=== Work request ===
The full listing is to be written out again, unchanged.

=== Data provided ===
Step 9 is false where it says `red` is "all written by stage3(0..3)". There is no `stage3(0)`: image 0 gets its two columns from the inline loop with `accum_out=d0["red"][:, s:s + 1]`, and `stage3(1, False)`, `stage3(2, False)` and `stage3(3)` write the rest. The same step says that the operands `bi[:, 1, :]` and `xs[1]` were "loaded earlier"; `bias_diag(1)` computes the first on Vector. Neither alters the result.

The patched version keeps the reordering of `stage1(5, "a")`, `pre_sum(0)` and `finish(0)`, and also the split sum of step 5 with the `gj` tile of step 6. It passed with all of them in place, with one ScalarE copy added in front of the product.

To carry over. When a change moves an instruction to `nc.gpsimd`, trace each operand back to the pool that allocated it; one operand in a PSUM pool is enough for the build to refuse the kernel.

=== Solution to this task ===
Step 9 is false where it says `red` is "all written by stage3(0..3)". There is no `stage3(0)`: image 0 gets its two columns from the inline loop with `accum_out=d0["red"][:, s:s + 1]`, and `stage3(1, False)`, `stage3(2, False)` and `stage3(3)` write the rest. The same step says that the operands `bi[:, 1, :]` and `xs[1]` were "loaded earlier"; `bias_diag(1)` computes the first on Vector. Neither alters the result.

The patched version keeps the reordering of `stage1(5, "a")`, `pre_sum(0)` and `finish(0)`, and also the split sum of step 5 with the `gj` tile of step 6. It passed with all of them in place, with one ScalarE copy added in front of the product.

To carry over. When a change moves an instruction to `nc.gpsimd`, trace each operand back to the pool that allocated it; one operand in a PSUM pool is enough for the build to refuse the kernel.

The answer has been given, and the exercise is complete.